A phone call than took place for 4 hours. He had many mental breakdowns on the call. Total crying breakdowns. Said getting the bear was very emotional and that he ddin’t know the words to send and so he waited and then as days went by he just never got back to sending a note. I asked if it was because he was worried a conversation would take place he couldn’t handle ? He said No. it was just very emotional and every time he went to send something nothjng smit was to hard for him. He said the last few weeks were some of his worst. Many times he thought of calling. Once when he didn’t know if he would make it through the night and other times just to talk. He states that I cross his mind often and he just wonders what I am doing.

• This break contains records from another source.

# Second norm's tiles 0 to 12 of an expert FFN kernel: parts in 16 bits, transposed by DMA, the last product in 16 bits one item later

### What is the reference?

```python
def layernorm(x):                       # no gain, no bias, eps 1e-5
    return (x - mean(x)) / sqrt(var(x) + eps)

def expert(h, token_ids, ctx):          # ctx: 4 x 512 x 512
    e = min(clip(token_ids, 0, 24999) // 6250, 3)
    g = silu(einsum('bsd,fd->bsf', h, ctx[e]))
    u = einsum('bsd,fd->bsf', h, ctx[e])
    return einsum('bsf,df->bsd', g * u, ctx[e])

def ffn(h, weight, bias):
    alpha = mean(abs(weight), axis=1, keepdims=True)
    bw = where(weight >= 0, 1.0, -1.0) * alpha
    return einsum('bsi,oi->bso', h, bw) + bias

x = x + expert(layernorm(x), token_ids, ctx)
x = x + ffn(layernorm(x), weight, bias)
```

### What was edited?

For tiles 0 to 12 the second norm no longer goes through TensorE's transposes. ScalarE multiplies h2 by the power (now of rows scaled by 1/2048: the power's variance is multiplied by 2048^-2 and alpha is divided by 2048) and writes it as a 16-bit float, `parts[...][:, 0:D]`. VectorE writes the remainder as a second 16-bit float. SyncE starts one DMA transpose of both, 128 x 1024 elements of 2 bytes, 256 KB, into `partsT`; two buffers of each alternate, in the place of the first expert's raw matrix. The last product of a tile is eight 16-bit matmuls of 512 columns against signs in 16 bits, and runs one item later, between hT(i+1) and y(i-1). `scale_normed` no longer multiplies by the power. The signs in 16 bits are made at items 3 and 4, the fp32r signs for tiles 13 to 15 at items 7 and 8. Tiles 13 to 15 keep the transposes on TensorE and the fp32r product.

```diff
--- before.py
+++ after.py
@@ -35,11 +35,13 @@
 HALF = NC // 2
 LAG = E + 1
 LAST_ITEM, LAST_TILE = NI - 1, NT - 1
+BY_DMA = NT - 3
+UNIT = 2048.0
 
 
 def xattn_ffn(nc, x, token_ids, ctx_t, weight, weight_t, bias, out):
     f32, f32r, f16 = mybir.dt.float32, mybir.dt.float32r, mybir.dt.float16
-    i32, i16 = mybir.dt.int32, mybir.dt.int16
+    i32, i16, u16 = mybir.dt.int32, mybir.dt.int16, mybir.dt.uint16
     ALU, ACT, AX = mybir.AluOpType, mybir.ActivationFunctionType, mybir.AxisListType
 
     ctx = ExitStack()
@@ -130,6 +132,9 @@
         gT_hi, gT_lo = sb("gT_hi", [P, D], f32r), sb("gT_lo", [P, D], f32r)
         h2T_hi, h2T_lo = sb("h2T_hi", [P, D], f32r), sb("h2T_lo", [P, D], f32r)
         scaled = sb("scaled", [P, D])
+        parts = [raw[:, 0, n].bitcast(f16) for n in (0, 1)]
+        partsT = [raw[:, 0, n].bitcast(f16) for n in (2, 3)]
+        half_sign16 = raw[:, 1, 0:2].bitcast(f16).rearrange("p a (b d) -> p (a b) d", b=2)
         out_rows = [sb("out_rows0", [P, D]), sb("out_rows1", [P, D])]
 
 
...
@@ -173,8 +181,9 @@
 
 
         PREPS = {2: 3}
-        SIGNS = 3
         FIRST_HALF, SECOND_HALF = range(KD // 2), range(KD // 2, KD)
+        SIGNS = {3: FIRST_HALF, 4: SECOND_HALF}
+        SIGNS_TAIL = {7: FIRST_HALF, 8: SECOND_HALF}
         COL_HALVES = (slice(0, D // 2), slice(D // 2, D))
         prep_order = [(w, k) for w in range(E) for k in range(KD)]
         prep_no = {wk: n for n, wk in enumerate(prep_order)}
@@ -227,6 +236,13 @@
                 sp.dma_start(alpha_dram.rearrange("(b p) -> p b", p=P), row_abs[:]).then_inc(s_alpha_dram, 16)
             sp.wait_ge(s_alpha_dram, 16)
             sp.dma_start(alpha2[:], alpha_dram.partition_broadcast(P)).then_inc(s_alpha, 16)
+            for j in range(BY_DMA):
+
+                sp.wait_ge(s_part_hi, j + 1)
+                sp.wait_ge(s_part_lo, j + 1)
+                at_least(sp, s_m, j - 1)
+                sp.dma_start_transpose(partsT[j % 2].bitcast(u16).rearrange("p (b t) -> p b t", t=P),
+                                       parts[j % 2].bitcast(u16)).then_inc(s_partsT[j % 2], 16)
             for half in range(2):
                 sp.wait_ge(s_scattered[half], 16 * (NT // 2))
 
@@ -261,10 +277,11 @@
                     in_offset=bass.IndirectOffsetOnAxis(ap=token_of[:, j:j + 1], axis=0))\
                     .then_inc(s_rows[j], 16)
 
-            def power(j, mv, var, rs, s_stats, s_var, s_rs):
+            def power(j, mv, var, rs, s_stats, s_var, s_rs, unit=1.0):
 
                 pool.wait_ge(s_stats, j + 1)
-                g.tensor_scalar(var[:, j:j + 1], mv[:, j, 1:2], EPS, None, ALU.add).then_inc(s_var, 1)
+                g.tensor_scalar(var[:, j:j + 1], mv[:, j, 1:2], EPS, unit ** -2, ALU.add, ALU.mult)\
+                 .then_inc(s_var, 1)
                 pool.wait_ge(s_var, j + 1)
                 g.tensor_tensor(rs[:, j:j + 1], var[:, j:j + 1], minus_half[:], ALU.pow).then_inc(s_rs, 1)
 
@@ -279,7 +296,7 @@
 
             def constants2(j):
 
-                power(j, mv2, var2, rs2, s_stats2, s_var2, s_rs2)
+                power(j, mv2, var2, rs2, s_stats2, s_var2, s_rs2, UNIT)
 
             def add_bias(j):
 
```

I asked why he never followed through with the calls and he said that he left me and feels guilty needing me and feels it’s not fair to me. Since asking for the divorce which I gave him in 90 days he has always said he doesn’t see a future with us together, but he doesn’t want a future without me in it. Last night I asked if he ever thinks it was a mistake or that he ever wishes we could try and repair. He said yes. Sometimes he does. This is a first.
However I said choose. Choose me or her. He said I choose to die then. I said no. You live, but which do you choose? He said. HER. I said why. You said you don't love her. You think she may be using you for your money. You know your kids will never accept her. Why do you choose her. He said “ because you are making me choose and that is where my head is” I said why? “He said I can’t explain it , but the best I can say is she lets me just be “ I said in what way?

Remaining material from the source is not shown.